### Records for this task

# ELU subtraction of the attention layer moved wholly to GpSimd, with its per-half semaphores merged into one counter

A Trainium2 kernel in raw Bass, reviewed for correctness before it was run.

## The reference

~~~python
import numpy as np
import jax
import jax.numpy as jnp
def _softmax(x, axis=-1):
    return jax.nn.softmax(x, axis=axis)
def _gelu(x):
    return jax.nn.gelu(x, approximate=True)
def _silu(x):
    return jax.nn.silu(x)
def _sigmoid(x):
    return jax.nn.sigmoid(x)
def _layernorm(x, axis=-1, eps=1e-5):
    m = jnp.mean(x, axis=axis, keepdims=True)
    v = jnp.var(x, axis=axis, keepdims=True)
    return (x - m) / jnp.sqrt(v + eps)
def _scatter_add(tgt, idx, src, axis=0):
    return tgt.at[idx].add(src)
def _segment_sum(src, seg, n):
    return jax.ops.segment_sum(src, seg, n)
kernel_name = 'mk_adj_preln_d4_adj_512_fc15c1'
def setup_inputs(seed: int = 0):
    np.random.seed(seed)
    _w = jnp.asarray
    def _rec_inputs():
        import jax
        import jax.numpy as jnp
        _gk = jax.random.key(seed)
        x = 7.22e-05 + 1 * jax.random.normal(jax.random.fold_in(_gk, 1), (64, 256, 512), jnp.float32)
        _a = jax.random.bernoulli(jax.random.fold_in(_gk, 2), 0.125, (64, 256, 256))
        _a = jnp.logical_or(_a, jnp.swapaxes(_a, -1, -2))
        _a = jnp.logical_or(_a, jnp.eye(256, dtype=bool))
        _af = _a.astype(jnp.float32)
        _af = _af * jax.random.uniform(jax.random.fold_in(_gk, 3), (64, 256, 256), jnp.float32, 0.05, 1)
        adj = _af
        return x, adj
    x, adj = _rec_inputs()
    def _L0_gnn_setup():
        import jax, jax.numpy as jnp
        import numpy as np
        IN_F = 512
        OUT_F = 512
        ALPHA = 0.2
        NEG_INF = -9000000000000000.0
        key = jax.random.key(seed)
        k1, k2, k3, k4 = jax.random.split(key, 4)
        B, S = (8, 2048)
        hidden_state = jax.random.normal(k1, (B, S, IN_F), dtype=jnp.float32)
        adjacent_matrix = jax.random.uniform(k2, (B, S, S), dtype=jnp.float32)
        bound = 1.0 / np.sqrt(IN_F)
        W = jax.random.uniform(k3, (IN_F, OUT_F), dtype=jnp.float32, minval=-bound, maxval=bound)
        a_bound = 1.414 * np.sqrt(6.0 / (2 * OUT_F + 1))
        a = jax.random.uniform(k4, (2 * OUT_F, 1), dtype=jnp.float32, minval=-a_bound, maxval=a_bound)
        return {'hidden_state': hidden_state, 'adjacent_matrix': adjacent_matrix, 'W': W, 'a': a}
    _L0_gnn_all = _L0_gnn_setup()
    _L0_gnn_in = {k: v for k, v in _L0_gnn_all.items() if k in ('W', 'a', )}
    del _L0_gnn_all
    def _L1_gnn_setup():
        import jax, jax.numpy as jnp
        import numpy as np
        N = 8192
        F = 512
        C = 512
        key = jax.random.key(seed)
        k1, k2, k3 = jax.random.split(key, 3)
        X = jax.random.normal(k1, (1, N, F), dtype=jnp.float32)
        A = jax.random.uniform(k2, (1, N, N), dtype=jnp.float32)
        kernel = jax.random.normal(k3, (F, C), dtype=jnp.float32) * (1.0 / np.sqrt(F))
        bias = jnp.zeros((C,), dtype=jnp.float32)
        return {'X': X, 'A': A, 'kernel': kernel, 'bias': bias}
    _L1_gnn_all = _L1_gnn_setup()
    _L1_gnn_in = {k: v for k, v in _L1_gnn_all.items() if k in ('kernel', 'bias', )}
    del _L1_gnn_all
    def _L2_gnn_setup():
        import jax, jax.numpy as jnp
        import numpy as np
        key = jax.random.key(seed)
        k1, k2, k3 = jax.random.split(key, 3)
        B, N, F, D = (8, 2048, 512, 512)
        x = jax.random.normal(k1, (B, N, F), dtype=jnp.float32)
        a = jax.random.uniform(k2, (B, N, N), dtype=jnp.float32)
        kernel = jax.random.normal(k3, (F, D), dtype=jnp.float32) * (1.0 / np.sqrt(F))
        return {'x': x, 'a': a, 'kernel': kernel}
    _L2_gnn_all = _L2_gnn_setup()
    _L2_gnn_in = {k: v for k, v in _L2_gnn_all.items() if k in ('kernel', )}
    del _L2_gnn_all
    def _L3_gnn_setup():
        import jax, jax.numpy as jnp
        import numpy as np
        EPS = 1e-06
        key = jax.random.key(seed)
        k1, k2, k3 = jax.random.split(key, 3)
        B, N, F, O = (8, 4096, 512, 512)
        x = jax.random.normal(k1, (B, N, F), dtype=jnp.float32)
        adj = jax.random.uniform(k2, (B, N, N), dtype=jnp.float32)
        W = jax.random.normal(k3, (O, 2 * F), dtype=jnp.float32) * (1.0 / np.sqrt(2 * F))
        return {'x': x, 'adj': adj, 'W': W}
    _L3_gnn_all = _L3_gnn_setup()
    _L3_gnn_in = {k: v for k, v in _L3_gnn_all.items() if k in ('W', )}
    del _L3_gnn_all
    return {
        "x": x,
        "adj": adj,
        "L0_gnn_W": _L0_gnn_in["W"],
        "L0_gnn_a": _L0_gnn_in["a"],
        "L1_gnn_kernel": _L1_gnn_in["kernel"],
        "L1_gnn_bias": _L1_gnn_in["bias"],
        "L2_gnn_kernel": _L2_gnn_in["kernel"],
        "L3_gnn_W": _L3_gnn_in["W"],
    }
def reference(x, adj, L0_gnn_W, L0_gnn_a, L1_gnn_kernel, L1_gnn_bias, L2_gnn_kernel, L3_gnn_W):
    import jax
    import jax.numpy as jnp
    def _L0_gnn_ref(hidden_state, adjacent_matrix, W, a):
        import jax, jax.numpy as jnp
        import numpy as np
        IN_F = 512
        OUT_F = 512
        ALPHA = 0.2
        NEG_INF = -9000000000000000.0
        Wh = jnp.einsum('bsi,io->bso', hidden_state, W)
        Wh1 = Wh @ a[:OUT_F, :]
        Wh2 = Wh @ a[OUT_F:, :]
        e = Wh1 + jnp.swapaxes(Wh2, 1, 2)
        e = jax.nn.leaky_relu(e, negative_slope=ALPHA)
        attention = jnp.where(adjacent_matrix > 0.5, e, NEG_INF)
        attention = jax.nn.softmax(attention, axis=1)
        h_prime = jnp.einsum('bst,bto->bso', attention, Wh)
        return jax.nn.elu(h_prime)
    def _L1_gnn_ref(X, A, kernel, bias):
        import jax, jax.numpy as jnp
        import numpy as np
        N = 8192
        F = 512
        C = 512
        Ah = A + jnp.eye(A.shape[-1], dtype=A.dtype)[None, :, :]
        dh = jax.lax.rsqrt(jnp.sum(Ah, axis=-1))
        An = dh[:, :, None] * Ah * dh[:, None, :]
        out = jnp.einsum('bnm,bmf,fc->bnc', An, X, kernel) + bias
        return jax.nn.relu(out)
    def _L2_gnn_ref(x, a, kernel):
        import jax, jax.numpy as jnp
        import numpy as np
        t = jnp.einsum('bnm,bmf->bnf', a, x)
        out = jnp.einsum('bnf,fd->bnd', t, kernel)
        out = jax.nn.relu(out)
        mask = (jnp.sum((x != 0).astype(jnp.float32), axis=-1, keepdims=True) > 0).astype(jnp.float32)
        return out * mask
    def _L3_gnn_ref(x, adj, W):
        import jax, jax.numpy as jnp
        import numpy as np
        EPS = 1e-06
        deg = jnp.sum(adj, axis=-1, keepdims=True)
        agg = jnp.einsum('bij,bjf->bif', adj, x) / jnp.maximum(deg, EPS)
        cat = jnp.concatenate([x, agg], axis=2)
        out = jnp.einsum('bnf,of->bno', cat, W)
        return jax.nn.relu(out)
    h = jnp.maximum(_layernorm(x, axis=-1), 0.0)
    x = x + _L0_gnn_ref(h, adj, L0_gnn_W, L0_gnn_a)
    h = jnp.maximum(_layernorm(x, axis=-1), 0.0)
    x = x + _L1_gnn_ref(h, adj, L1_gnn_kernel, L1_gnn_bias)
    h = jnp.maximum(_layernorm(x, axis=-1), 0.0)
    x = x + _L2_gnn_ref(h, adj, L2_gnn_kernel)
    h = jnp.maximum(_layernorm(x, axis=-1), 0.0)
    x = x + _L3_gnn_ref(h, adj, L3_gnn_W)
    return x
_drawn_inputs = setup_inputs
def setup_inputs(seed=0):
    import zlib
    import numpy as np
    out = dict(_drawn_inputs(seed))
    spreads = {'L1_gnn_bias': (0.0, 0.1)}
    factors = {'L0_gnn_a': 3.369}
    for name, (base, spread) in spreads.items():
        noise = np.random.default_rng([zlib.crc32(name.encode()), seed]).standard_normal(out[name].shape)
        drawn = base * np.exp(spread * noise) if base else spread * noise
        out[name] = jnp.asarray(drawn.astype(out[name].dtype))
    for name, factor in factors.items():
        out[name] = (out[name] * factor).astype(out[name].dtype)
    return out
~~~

######
### Records for this task

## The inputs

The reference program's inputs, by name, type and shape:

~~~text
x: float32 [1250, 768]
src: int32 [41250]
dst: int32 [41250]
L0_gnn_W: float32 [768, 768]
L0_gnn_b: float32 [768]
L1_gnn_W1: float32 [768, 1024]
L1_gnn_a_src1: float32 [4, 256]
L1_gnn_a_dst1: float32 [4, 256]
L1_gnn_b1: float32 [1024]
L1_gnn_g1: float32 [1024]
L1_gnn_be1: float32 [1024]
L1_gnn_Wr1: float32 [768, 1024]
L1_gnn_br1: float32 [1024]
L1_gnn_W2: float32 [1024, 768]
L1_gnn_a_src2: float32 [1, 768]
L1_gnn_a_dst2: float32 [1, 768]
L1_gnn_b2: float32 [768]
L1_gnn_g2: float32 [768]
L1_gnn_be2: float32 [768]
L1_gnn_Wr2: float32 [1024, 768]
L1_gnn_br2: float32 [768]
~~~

######
### Records for this task

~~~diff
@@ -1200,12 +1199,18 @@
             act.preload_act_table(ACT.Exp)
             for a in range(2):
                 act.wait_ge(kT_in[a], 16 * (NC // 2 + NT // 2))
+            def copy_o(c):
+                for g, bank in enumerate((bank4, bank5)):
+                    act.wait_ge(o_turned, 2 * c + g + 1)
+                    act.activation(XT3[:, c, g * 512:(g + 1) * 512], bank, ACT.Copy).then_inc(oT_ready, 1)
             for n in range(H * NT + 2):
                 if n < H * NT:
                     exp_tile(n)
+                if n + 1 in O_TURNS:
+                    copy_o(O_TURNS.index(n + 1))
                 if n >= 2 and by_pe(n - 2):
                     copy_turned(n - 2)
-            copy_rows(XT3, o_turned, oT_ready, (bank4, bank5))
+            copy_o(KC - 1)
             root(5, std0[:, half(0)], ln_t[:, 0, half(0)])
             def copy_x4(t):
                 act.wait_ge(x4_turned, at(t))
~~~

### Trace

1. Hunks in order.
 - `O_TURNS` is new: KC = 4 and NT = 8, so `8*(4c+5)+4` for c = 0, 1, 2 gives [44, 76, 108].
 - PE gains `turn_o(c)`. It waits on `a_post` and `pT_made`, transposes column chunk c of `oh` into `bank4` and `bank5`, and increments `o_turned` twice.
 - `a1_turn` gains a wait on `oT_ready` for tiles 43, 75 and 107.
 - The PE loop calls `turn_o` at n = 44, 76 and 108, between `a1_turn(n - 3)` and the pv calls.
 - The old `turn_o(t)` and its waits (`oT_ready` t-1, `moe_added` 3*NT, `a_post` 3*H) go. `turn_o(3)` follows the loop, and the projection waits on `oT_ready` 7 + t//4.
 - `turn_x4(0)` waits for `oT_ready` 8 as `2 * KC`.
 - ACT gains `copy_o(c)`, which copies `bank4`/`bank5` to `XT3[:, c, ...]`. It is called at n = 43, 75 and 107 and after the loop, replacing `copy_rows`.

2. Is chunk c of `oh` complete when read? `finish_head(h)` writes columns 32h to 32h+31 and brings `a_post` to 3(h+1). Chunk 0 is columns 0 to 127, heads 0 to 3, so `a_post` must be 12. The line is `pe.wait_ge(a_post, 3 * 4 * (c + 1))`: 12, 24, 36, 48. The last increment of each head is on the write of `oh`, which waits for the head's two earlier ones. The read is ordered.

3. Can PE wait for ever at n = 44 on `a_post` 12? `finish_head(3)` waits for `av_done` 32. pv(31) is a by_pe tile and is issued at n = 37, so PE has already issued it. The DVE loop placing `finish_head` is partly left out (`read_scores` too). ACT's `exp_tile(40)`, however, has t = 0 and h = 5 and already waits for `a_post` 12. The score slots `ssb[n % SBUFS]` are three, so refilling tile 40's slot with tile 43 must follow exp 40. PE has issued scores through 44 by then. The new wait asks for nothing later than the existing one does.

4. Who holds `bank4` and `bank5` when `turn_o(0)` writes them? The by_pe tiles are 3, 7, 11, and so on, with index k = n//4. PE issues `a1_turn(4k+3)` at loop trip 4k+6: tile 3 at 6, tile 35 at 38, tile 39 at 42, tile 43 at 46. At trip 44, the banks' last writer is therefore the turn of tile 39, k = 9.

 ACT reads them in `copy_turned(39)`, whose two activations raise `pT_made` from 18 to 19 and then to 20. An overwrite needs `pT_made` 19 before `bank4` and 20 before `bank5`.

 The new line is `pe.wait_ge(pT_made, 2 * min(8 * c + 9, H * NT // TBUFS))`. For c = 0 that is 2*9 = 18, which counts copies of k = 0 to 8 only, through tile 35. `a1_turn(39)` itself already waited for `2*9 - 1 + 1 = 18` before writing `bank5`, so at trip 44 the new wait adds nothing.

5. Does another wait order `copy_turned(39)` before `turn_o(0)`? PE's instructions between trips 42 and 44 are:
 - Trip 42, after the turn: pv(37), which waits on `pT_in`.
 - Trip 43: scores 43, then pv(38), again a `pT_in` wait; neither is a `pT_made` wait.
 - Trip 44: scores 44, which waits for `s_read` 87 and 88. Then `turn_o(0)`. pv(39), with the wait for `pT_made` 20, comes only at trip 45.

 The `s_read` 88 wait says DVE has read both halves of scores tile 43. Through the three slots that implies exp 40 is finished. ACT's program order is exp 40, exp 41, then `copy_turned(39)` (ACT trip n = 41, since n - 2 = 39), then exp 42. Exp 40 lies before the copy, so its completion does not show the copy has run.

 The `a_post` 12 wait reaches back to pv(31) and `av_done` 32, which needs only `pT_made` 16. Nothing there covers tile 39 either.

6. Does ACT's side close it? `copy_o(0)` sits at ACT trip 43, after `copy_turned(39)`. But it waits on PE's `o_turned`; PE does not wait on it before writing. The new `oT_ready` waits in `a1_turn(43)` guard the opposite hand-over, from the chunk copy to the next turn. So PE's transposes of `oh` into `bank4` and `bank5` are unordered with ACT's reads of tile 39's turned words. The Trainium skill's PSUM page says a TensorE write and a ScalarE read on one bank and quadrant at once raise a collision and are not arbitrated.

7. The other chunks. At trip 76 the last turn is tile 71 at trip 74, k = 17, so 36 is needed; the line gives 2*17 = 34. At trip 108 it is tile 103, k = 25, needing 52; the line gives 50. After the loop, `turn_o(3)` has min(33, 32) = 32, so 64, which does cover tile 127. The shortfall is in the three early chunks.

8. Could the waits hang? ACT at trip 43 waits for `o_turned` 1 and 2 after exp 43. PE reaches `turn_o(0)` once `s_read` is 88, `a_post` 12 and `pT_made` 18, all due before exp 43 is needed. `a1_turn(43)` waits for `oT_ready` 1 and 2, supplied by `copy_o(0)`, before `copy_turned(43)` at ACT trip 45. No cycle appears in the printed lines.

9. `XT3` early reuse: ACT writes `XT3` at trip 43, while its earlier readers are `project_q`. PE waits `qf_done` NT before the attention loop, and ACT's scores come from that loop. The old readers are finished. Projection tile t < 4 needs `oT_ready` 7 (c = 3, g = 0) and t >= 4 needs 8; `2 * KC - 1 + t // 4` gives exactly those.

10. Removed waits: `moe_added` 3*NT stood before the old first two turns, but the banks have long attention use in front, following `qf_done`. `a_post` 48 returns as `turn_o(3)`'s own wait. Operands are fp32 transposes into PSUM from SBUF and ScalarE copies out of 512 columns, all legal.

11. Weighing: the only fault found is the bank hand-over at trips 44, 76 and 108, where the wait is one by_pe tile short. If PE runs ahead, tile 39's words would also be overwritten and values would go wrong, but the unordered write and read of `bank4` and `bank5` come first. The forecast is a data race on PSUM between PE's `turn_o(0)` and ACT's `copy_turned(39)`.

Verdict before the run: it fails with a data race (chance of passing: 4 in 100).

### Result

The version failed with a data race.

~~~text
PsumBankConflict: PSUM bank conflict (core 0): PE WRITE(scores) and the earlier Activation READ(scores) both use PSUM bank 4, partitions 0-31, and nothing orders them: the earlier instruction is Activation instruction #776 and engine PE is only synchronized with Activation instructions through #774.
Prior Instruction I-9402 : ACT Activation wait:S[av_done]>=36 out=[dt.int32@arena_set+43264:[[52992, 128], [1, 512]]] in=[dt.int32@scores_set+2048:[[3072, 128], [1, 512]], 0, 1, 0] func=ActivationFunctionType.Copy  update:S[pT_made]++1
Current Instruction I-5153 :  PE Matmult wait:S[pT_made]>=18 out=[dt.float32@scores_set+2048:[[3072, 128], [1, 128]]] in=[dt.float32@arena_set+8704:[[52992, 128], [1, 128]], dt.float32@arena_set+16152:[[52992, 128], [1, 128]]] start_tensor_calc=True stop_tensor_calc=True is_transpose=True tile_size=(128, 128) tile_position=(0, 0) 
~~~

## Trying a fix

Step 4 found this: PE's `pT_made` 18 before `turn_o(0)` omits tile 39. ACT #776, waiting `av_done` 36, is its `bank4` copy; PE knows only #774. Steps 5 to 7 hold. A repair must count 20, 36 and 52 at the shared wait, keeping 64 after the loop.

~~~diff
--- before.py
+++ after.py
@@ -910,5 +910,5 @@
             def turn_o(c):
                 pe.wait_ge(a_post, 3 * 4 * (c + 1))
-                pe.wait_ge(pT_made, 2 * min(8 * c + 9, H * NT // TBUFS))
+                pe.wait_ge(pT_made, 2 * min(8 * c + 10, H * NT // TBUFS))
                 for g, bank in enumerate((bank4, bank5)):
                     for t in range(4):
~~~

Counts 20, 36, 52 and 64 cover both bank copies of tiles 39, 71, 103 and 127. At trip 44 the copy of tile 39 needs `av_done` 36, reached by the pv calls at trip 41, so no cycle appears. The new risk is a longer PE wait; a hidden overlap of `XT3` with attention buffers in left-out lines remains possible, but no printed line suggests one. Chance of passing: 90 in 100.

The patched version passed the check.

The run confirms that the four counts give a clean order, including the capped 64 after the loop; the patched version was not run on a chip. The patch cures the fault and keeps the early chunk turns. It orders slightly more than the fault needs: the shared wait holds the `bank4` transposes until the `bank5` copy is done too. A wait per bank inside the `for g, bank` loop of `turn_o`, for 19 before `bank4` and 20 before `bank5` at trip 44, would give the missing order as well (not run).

######

# What you are asked to do
Among the lines above, find those with the word "gains" and list them.

# Response area
 - PE gains `turn_o(c)`. It waits on `a_post` and `pT_made`, transposes column chunk c of `oh` into `bank4` and `bank5`, and increments `o_turned` twice.
 - `a1_turn` gains a wait on `oT_ready` for tiles 43, 75 and 107.
 - ACT gains `copy_o(c)`, which copies `bank4`/`bank5` to `XT3[:, c, ...]`. It is called at n = 43, 75 and 107 and after the loop, replacing `copy_rows`.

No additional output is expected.